I'm trying to create a search engine for an inventory based site. The issue is that I have information inside bbtags (like in [b]test[/b] sentence, the test should be valued at 3, whereas sentence should be valued at 1).
Here is an example of an index:
My test sentence, my my (has a SKU of TST-DFS)
The Database:
|Product| word |relevancy|
| 1 | my | 3 |
| 1 | test | 1 |
| 1 |sentence| 1 |
| 1 | TST-DFS| 10 |
But how would I match TST-DFS if the user typed in TST DFS? I would like that SKU to have a relevancy of say 8, instead of the full 10..
I have heard that the FULL TEXT search feature in MySQL would help, but I can't seem to find a good way to do it. I would like to avoid things like UNIONS, and to keep the query as optimized as possible.
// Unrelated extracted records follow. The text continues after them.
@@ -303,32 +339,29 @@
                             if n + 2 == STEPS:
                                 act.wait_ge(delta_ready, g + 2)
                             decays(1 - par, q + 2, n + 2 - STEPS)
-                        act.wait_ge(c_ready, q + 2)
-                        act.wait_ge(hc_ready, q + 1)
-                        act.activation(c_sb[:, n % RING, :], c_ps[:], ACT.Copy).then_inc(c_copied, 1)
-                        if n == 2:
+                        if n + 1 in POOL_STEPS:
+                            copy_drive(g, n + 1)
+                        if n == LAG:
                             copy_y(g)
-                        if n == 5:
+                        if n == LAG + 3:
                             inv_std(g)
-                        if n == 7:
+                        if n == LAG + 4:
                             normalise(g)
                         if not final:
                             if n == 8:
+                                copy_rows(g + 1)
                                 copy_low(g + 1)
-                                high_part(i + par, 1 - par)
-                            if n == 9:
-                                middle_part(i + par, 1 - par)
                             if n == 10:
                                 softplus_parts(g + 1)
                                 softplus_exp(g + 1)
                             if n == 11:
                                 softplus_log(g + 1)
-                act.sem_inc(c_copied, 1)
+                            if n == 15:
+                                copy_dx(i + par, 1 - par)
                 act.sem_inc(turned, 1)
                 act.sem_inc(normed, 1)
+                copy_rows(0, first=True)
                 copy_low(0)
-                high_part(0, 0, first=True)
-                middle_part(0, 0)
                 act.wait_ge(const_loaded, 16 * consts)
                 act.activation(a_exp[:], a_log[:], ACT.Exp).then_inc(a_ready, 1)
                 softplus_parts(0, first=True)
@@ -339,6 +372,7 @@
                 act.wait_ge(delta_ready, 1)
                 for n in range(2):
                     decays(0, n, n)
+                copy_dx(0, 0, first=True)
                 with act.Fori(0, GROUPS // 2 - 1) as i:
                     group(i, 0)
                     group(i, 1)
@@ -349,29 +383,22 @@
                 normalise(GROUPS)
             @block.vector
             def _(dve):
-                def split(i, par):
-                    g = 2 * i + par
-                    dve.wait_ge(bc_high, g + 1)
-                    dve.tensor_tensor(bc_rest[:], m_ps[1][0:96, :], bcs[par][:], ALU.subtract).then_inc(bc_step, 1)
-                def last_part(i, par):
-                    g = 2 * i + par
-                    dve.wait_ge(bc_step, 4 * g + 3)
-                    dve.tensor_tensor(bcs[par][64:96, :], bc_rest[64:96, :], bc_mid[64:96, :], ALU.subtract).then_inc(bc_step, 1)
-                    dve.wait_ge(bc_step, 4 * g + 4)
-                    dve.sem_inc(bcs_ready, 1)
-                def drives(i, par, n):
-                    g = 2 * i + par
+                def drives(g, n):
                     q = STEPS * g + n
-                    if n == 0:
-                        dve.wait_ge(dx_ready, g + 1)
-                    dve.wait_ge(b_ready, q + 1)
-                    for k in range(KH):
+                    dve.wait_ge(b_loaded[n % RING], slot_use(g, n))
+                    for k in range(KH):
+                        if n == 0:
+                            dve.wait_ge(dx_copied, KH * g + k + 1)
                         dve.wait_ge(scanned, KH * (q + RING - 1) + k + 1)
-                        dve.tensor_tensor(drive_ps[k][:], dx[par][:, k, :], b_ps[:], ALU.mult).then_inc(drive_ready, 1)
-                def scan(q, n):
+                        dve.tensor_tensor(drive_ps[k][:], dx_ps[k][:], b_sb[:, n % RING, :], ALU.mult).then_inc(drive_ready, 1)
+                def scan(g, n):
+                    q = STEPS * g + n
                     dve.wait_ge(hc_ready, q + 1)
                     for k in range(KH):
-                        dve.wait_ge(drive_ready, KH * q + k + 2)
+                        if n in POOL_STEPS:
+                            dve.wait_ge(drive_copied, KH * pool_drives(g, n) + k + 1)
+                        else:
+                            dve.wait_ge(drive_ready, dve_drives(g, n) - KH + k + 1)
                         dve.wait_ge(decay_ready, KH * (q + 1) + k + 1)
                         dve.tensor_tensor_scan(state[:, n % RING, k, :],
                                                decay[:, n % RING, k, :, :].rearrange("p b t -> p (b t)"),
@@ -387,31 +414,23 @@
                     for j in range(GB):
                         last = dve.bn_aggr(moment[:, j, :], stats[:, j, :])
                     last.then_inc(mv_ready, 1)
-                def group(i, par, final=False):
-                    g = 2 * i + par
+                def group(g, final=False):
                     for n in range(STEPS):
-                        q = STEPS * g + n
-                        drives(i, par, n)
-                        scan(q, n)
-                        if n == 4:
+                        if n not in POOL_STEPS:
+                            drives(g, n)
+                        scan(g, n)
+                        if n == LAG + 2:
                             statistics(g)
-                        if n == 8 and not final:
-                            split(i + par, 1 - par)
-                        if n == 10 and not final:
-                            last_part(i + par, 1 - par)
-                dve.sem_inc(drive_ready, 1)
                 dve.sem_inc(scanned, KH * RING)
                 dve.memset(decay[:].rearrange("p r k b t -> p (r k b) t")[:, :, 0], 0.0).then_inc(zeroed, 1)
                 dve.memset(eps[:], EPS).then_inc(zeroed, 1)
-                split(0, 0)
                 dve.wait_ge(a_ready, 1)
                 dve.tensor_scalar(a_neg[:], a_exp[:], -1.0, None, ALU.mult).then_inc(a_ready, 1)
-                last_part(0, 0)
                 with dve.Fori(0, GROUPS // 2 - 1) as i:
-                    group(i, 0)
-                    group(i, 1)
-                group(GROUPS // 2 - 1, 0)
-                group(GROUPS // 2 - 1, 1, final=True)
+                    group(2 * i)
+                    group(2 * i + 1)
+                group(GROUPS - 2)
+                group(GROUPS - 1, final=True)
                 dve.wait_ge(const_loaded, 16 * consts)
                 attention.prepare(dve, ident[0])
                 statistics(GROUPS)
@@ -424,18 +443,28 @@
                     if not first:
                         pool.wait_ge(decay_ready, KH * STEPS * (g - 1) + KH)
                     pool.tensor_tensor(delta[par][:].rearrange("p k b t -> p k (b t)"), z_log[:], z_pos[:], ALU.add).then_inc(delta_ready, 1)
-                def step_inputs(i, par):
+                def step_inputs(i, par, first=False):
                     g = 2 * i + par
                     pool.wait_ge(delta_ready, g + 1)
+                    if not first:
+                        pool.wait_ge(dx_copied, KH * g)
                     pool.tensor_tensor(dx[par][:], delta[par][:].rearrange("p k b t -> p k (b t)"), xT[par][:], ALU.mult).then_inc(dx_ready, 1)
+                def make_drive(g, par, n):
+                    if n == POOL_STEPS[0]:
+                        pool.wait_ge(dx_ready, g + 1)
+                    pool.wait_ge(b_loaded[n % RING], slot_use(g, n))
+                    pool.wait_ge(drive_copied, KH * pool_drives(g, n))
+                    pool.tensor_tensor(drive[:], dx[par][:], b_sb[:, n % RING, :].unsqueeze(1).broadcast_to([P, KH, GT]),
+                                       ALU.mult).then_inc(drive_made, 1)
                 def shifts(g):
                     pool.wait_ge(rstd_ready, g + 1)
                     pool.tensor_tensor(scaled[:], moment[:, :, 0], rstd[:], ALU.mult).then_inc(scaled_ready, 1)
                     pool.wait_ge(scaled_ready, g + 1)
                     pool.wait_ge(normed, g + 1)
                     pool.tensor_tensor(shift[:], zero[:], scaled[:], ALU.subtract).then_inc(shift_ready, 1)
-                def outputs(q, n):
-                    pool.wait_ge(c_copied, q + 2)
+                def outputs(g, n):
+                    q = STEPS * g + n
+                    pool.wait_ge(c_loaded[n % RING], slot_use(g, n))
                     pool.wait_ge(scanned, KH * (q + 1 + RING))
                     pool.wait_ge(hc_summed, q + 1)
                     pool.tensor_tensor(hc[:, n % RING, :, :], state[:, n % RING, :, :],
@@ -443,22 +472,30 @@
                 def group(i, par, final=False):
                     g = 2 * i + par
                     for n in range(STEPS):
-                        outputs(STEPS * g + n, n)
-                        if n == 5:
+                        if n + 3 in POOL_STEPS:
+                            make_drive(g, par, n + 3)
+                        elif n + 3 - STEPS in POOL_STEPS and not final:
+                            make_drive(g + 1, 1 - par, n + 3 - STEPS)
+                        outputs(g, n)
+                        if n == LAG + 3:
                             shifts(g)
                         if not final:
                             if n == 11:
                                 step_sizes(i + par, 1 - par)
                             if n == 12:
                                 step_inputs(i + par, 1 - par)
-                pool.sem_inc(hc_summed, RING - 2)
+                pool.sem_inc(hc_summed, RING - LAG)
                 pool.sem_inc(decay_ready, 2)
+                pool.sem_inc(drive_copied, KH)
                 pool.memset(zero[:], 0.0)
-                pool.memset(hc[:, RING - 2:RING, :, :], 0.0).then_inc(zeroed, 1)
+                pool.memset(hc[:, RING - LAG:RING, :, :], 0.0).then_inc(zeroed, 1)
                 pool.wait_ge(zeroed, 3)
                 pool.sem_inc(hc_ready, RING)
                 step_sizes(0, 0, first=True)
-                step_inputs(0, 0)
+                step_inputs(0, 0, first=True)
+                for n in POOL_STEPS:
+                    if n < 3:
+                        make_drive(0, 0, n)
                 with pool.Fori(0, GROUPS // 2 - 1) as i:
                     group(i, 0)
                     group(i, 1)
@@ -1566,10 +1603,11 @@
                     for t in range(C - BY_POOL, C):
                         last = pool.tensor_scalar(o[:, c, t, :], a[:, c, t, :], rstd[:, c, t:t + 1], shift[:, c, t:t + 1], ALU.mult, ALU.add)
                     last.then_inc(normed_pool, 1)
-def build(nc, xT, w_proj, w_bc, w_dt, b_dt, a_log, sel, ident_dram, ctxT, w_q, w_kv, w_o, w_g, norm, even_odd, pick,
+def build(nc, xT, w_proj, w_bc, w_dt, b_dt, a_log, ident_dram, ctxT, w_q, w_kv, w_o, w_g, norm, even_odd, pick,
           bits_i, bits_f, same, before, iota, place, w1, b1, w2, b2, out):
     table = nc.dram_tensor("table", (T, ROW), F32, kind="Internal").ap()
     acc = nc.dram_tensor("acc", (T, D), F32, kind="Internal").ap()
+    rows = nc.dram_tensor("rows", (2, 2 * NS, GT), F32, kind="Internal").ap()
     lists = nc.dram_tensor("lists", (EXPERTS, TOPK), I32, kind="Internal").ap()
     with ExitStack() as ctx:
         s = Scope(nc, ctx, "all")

Any help with coming up with a good system for this would be great.
Thanks,
Max
But how would I match TST-DFS if the user typed in TST DFS?
I would like that SKU to have a relevancy of say 8, instead of the full 10..
If I got the question right, the answer is actually easy.
Well, if you forge your query a little before sending it to mysql.
Ok, let's say we have $query and it contains TST-DFS.
Are we gonna focus on word spans?
I suppose we should, as most search engines do, so:
$ok=preg_match_all('#\w+#',$query,$m);
Now if that pattern matched... $m[0] contains the list of words in $query.
This can be fine-tuned to your SKU, but matching against full words in a AND fashion is pretty much what the user presumes is happening. (as it happens over google and yahoo)
Then we need to cook a $expr expression that will be injected into our final query.
if(!$ok) { // the search string is non-alphanumeric
$expr="false";
} else { // the search contains words that are no in $m[0]
$expr='';
foreach($m[0] as $word) {
if($expr)
$expr.=" AND "; // put an AND inbetween "LIKE" subexpressions
$s_word=addslashes($word); // I put a s_ to remind me the variable
// is safe to include in a SQL statement, that's me
$expr.="word LIKE '%$s_word%'";
}
}
Now $expr should look like "words LIKE '%TST%' AND words LIKE '%DFS%'"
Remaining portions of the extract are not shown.